有效地将成千上万的记录推向了MongoDB
我们有一个数据库,其中包含约2000万个记录,其中包含索引字段 order_id 。
每天,每小时之后,我们都会收到一个增量更新,从〜2k开始,增长到〜50k记录,有些可能是新的,而另一些则是对先前记录的更新。
为了处理这些数据,我使用气流创建了管道。在将数据推向MongoDB之前,当我使用它来处理和清洁数据时,数据可以作为PANDAS数据帧可用。
目前,我将此代码用于 upSert 数据。但是我不确定这是正确或有效的解决方案。
from pymongo import ReplaceOne
col = MongoDB.get_collection("collection", mongo_db="database")
# My processed data
df
df.reset_index()
bulk_data = [
ReplaceOne({"order_id": row["order_id"]}, dict(row), upsert=True)
for index, row in df.iterrows()
]
col.bulk_write(bulk_data)
那么其他选择是什么?是这样做任务逻辑的方式还是我做错了?
We have a database containing around ~20 Million records with an indexed field order_id.
Every day, after each hour, we receive an incremental update, starting from ~2K and growing to ~50K records which some might be new, and others are updates to previous records.
To process these data, I have created a pipeline using Airflow.
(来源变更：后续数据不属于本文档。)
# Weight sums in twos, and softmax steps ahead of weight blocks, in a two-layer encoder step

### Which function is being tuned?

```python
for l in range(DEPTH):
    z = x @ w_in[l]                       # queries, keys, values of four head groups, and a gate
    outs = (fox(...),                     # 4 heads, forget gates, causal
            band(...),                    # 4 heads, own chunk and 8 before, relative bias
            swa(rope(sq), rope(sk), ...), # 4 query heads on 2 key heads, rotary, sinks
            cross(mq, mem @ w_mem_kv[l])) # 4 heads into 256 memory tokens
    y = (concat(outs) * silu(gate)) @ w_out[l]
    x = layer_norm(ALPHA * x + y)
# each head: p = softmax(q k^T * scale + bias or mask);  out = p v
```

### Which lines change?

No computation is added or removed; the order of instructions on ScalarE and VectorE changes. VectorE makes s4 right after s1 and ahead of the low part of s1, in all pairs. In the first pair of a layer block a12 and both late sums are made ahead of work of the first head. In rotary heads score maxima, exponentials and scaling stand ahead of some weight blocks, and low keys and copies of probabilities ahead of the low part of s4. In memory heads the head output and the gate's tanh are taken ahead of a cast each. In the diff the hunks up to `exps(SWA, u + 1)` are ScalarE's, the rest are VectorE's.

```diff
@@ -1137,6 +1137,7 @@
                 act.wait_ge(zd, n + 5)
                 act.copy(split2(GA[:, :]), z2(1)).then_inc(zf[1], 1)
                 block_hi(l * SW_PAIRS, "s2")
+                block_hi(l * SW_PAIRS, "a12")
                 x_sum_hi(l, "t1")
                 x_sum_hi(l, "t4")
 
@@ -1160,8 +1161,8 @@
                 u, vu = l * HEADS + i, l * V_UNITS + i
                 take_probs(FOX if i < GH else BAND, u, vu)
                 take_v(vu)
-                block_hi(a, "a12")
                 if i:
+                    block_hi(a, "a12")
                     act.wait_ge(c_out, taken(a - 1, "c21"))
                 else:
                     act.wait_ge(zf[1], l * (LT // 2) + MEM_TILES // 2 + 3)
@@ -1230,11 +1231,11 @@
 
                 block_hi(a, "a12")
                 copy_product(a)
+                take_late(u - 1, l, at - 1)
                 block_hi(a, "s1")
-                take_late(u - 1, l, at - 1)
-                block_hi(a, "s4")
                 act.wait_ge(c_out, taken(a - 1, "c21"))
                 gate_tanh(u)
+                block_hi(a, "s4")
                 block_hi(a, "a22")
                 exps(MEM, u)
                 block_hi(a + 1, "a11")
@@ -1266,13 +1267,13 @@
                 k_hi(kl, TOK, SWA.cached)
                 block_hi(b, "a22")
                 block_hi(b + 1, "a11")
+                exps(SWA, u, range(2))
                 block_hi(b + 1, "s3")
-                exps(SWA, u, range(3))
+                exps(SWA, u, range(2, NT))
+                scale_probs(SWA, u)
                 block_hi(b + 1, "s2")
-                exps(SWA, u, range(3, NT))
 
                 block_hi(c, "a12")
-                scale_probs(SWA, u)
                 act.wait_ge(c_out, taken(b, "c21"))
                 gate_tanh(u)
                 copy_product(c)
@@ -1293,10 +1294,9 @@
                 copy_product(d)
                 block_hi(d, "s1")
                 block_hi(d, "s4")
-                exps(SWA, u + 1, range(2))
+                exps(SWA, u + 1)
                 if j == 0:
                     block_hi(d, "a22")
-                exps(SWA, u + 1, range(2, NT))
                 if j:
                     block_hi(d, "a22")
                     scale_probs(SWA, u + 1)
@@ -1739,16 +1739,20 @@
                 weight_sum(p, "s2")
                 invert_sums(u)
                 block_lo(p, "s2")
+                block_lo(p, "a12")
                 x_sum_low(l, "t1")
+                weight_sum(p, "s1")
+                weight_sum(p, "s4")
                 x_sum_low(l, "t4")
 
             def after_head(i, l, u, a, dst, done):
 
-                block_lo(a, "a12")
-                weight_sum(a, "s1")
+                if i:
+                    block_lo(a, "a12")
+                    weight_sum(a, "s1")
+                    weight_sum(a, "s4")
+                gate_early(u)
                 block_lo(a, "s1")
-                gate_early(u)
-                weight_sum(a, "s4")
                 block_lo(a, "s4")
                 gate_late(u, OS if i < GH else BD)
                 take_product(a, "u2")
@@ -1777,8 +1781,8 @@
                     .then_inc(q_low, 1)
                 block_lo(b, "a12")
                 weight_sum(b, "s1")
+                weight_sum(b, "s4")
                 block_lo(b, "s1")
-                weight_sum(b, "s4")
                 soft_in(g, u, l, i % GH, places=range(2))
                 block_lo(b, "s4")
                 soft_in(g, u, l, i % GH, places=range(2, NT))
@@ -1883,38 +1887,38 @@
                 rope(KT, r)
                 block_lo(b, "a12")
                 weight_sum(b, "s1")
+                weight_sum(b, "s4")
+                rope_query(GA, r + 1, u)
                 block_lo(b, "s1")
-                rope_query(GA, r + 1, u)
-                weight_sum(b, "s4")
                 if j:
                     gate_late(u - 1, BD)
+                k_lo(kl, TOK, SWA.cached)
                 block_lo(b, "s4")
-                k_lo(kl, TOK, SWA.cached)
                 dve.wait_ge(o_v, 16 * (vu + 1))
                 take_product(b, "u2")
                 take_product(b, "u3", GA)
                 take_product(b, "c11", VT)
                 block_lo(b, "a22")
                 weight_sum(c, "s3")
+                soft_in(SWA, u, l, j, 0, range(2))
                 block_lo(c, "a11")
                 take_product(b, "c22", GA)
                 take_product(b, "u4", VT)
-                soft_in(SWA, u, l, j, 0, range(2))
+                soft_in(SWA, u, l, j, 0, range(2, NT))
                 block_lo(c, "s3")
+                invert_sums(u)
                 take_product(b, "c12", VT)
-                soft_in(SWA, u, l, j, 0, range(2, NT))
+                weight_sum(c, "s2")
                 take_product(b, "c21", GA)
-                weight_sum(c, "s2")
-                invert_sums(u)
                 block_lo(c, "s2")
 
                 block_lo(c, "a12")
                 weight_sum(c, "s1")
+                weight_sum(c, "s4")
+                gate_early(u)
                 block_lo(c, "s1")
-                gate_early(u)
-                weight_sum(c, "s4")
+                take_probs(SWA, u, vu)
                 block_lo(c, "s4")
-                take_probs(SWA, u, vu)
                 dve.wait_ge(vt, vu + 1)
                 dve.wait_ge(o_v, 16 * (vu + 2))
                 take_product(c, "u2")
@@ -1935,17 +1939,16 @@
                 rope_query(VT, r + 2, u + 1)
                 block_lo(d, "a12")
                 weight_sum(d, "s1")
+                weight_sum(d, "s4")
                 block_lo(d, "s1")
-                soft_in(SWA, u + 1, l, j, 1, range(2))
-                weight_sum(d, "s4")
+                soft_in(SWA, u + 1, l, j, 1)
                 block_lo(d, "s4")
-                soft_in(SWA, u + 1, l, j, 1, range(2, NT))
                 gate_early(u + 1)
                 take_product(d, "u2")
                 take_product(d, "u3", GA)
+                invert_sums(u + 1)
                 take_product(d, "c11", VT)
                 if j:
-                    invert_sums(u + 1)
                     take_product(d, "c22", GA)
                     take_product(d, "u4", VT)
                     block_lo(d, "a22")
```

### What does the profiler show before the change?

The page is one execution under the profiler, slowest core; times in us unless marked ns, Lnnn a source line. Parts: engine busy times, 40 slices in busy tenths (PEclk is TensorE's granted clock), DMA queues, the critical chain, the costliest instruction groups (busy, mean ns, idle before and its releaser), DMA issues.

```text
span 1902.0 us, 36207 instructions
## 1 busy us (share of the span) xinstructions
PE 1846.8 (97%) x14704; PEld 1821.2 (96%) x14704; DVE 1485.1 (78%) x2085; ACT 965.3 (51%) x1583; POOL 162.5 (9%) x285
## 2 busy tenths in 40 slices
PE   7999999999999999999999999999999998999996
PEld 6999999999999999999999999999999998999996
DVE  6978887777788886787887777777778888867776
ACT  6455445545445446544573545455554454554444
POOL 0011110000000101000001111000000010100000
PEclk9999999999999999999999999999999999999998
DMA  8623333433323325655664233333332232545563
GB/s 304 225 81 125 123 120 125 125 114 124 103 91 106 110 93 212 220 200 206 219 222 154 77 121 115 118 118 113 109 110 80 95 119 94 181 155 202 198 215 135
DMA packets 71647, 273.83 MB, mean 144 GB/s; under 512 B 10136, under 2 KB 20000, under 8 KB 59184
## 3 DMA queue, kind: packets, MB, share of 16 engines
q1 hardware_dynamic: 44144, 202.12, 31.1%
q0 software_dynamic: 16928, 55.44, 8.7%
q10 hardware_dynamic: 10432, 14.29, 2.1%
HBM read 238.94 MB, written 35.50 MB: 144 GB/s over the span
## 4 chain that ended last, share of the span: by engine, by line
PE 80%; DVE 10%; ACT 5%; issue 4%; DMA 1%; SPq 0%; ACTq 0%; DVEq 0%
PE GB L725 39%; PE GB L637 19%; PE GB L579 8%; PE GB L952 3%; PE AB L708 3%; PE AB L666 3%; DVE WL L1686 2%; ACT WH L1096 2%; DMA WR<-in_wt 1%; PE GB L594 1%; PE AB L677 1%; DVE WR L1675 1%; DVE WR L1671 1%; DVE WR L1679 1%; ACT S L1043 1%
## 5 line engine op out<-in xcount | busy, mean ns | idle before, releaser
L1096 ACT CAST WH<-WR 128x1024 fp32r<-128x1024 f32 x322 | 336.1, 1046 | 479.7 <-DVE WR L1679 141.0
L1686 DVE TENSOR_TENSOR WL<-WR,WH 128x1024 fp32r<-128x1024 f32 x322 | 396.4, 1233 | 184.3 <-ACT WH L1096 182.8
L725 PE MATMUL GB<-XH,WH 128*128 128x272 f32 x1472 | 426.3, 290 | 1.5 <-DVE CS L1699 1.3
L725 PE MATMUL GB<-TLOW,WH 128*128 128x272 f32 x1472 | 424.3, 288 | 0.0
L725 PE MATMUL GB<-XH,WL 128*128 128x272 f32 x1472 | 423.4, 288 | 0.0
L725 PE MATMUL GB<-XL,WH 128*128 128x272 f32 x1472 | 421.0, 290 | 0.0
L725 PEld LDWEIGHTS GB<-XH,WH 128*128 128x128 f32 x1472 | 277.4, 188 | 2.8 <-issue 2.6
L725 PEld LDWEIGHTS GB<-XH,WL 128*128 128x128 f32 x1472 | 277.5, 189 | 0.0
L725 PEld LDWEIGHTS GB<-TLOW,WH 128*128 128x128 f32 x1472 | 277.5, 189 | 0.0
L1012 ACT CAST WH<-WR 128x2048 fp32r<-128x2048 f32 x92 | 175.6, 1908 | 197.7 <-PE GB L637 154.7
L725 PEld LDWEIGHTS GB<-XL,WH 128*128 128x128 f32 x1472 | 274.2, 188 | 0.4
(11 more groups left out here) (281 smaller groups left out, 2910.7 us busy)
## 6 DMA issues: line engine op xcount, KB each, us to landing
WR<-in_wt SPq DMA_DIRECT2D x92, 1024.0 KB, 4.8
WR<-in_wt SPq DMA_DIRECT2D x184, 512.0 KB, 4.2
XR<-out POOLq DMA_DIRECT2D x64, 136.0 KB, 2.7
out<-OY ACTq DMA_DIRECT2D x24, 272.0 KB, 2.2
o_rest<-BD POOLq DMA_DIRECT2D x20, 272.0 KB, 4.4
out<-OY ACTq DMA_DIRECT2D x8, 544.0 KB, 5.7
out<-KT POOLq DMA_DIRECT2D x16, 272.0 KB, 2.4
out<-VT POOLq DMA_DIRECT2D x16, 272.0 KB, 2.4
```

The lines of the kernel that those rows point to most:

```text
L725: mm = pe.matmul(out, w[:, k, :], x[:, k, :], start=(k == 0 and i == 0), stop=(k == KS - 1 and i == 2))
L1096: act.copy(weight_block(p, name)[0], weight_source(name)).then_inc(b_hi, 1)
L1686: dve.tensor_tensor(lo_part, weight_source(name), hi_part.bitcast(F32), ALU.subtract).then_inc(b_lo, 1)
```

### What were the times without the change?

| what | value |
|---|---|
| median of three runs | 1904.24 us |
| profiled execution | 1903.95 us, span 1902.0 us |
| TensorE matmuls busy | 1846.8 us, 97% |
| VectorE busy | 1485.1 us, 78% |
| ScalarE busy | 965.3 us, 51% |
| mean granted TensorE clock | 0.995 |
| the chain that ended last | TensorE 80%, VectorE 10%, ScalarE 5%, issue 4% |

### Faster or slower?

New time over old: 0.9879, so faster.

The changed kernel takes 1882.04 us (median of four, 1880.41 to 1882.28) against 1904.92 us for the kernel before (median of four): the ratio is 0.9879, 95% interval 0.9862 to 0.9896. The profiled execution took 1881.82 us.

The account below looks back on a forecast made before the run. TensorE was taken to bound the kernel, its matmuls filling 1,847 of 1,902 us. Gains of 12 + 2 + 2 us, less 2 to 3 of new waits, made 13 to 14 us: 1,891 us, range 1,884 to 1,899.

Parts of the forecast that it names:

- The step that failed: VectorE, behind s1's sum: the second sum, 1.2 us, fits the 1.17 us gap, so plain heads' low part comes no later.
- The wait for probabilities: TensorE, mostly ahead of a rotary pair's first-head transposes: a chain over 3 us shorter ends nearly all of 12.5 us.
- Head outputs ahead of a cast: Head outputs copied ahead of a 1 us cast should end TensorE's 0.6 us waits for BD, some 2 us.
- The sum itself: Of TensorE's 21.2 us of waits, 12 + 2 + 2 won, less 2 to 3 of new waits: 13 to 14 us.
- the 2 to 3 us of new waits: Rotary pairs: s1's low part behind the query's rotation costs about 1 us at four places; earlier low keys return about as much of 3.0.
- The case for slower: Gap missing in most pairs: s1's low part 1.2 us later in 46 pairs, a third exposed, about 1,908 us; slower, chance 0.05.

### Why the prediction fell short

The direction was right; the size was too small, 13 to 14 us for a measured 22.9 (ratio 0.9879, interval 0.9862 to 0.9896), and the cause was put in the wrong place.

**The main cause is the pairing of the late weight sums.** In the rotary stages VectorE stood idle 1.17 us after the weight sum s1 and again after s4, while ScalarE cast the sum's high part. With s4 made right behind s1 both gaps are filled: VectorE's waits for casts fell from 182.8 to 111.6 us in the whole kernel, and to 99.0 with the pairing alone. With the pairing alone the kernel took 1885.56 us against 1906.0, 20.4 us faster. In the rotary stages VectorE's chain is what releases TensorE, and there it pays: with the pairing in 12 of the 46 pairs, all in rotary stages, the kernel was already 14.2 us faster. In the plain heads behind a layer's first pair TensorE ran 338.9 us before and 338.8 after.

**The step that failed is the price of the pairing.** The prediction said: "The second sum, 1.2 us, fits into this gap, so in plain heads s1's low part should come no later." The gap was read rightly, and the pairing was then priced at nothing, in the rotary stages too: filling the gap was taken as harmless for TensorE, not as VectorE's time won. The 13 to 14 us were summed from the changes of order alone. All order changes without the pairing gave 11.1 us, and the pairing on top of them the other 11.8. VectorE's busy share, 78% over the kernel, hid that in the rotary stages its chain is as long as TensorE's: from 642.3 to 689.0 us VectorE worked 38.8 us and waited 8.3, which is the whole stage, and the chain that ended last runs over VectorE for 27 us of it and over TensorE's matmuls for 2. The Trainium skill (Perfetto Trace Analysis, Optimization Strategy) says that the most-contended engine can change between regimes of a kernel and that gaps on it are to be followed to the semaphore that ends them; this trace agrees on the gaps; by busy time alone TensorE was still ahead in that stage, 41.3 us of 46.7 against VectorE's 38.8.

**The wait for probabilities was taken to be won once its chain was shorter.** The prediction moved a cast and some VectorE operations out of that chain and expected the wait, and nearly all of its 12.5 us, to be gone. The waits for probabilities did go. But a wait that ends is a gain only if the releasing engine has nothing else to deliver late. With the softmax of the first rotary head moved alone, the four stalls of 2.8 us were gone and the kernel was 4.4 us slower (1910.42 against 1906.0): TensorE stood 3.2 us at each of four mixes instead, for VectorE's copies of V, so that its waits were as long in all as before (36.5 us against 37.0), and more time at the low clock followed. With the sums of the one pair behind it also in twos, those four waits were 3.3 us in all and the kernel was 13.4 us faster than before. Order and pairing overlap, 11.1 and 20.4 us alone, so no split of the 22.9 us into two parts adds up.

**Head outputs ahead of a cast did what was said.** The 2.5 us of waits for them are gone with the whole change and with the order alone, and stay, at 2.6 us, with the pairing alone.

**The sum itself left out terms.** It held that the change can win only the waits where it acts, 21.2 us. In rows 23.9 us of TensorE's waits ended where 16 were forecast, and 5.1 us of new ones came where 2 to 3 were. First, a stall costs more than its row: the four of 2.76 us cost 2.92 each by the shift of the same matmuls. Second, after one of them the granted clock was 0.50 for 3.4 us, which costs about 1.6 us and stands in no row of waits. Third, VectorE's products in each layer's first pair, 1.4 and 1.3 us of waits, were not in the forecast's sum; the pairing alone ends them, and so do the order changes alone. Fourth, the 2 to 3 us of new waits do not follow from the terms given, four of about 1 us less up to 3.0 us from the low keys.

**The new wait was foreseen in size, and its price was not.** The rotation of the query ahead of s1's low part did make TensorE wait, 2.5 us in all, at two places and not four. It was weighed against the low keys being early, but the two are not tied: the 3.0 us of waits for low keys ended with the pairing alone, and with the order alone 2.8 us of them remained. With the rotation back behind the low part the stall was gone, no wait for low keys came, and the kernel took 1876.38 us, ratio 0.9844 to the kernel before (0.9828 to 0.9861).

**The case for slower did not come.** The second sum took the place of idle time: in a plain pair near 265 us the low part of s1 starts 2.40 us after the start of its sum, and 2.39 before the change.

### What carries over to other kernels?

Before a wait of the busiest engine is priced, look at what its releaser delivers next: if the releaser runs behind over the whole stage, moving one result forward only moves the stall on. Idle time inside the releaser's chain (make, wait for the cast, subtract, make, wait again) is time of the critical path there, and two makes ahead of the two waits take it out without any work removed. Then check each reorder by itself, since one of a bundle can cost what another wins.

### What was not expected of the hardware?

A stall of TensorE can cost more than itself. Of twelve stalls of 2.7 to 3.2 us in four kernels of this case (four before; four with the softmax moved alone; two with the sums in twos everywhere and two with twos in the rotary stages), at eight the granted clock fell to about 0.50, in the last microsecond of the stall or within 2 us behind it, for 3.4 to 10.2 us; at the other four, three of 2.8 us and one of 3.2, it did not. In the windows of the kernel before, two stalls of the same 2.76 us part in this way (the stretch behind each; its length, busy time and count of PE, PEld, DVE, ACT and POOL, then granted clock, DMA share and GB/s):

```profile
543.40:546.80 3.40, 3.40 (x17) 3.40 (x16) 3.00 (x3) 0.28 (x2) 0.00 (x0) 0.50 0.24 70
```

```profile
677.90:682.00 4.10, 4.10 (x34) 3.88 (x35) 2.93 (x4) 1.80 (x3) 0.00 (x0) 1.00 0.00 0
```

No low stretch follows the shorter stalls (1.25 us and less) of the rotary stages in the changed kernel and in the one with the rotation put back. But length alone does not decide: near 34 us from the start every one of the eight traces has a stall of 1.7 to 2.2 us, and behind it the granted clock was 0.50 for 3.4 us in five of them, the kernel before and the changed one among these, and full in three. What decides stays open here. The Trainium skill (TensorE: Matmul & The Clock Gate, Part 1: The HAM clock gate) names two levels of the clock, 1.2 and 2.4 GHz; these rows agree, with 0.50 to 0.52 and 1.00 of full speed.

And before pushing the data to MongoDB, The data is available as a Pandas dataframe as I'm using it to process and clean the data.
For now, I'm using this code to upsert the data. But I'm not sure if it's the correct or efficient solution or not.
from pymongo import ReplaceOne
col = MongoDB.get_collection("collection", mongo_db="database")
# My processed data
df
df.reset_index()
bulk_data = [
ReplaceOne({"order_id": row["order_id"]}, dict(row), upsert=True)
for index, row in df.iterrows()
]
col.bulk_write(bulk_data)
So what might be the other options? Is this way of doing the task logical or I'm doing it wrong?
如果你对这篇内容有疑问,欢迎到本站社区发帖提问 参与讨论,获取更多帮助,或者扫码二维码加入 Web 技术交流群。

绑定邮箱获取回复消息
由于您还没有绑定你的真实邮箱,如果其他用户或者作者回复了您的评论,将不能在第一时间通知您!
发布评论
评论(1)
您拥有一种大多有效的技术;您的查询字段已索引,您正在使用批量操作。即使在50k记录上,我也会感到惊讶。
如果您想挤压最后的性能,则此方法可能会更快。它删除了所有传入的记录并重新插入它们;通常,这比使用
replaceOne()
用upsert = true
更具性能。同样,与使用iterrows()
相比,pandas中的to_dict()
方法删除了步骤。最后,您可以将批量订购的选项转换为false,这再次是一种完整的增益,因为您大概不在乎插入的顺序。You have a mostly efficient technique; your query field is indexed and you are using bulk operations. I would be surprised if this is running slowly, even on 50k records.
If you want to squeeze the last drop of performance out, this approach may be quicker. It deletes all the incoming records and re-inserts them; generally this is more performant than using
ReplaceOne()
withupsert=True
. Also theto_dict()
method in pandas removes a step compared to usingiterrows()
. Finally you can turn the bulk ordered option to False which again is a perfomance gain, as you presumably don't care abiut the order of the inserts.